Claiming space within the tundra, Arctic flora challenged Southerners’ perception that the Arctic was a world of white ice.2 These vegetal beings, over three thousand species and counting,3 respond to temperature fluctuations over the year. Their greens and browns signal moments of annual productivity and mortality that paint the landscape in saturated colors. Since the early modern period, outside visitors, including scientists, have collected northern plant specimens and preserved them in archives, museums, and university collections (Figure 2). They have formed key parts of many natural history collections around the globe.
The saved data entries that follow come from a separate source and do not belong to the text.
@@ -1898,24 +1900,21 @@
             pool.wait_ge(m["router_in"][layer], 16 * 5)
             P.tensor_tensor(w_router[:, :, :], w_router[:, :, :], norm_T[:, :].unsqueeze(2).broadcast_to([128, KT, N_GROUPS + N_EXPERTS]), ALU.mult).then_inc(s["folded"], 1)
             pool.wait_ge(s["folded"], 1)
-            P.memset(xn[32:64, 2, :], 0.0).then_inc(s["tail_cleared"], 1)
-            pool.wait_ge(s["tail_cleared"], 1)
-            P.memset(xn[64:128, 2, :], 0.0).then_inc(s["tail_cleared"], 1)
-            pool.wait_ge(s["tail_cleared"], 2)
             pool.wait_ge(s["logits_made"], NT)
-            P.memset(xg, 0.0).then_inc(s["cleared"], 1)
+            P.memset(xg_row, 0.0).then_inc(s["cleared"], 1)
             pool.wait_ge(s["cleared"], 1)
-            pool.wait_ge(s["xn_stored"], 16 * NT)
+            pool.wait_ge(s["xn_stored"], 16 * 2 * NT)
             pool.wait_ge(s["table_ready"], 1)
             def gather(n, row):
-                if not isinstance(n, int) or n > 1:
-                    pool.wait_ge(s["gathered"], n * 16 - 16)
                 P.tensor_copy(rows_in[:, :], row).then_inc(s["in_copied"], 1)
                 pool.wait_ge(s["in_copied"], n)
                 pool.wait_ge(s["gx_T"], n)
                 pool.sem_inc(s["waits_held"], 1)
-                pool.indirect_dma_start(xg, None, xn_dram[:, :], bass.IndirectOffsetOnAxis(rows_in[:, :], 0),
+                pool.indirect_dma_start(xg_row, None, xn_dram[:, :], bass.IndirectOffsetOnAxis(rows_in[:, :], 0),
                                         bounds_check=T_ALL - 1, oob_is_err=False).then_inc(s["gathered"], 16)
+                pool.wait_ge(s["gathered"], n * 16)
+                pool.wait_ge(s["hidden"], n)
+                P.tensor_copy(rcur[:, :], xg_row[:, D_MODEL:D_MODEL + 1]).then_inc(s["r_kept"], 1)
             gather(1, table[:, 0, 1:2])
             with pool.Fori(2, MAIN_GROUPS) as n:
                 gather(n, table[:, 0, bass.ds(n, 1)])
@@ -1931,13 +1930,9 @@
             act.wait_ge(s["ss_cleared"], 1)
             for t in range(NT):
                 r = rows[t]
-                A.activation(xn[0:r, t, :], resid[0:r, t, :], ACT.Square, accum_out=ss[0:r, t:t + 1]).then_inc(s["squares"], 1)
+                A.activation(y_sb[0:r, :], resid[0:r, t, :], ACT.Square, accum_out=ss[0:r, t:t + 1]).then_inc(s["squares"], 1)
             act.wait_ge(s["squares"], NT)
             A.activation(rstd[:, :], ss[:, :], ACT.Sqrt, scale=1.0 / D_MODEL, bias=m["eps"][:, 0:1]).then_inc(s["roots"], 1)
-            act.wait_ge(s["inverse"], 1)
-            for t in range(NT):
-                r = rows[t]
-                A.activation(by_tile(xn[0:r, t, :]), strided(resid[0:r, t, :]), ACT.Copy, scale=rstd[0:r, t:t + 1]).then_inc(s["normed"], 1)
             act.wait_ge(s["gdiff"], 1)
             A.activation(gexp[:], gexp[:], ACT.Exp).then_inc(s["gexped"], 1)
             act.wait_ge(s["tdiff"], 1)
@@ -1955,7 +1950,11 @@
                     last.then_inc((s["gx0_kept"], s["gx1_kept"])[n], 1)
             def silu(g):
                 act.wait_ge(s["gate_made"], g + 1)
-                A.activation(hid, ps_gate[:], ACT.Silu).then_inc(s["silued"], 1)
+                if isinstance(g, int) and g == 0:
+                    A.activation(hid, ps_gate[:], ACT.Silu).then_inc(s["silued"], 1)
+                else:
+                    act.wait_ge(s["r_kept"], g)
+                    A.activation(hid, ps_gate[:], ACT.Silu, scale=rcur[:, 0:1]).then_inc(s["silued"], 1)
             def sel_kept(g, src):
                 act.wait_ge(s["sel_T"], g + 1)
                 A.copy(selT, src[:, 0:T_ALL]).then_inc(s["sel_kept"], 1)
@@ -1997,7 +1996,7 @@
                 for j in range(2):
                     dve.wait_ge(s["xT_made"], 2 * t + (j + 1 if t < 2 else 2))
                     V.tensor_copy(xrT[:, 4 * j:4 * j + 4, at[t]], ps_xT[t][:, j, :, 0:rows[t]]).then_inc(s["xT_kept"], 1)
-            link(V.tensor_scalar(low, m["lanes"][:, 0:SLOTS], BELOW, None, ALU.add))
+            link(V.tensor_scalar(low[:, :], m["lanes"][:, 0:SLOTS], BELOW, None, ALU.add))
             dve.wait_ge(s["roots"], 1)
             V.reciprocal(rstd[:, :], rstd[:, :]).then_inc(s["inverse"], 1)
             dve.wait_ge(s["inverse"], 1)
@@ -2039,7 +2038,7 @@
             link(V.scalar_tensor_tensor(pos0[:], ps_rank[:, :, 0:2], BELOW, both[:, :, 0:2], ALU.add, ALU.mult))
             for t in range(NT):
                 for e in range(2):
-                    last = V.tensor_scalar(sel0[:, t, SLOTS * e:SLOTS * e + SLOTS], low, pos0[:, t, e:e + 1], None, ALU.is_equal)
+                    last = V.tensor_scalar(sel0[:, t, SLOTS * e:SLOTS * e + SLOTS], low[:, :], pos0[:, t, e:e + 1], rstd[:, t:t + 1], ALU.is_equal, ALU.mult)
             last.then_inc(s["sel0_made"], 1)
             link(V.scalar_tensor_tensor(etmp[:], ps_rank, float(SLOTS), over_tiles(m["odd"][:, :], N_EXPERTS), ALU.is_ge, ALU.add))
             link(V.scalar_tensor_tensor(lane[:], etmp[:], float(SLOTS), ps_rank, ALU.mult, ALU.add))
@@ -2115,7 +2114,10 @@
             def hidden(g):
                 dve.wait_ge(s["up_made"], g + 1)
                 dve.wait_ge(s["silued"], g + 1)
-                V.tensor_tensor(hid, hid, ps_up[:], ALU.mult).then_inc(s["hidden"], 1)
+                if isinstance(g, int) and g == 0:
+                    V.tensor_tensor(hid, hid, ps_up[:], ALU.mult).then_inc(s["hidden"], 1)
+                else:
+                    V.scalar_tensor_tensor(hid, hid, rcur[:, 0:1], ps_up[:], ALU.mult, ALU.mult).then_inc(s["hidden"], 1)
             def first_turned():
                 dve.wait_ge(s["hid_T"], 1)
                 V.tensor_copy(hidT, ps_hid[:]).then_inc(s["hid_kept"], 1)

Today, Arctic plant species are used as sources of data to study how biodiversity is responding to global climate changes, including understanding the impact of global warming on plant phenology, or the study of cyclical events in the natural world.4 Both contemporary and historic collections of Arctic flora are being deployed for this task. Utilizing this flora for scientific research requires using plant collections in ways that have exceeded their intended, instrumental functions of describing or categorizing. Researchers have reconfigured the traditional use of natural history collections for taxonomic, systematic, and biogeographical study into indicators of global climate change (Figure 3).5


Figure 3: From left to right: (1) a) Arctic willow (Salix arctica) herbarium specimen image collected in Greenland in 1908, with inset (b) showing septa (terminal bud scars) used to measure annual growth increments. On this specimen image, multiple years of growth are detectable providing growth increment data dating back several years. (2) Model estimated trends in growth over time and in response to climate from generalised additive models (GAMs) for each Salix species, plotted as the partial effects of (a) growth year and (b) temperature. Shaded ribbons around the fitted lines represent the 95% confidence intervals around the predicted mean growth values from GAMs. Figure and modified figure captions from Ahlstrand, Natalie Iwanycki, Zoe A. Panchen, Anne D. Bjorkman, and James DM Speed. “Herbarium specimens reveal drivers of Arctic shrub growth.” New Phytologist, Letter, 2025.
Yet the phenomenon of having cold adaptive traits is not going to assist Arctic species in tolerating forecasted warming trends, leading to increased plant mortality or landscape browning as observed at large geographic scales.6 Therefore, paradoxically the transformation of dried plant material in natural history collections into scatter graphs and maps created by contemporary researchers not only offers a new window into seeing climate change over time, but paints a new virtual and digital Arctic visual in computer-generated colors (Figure 4).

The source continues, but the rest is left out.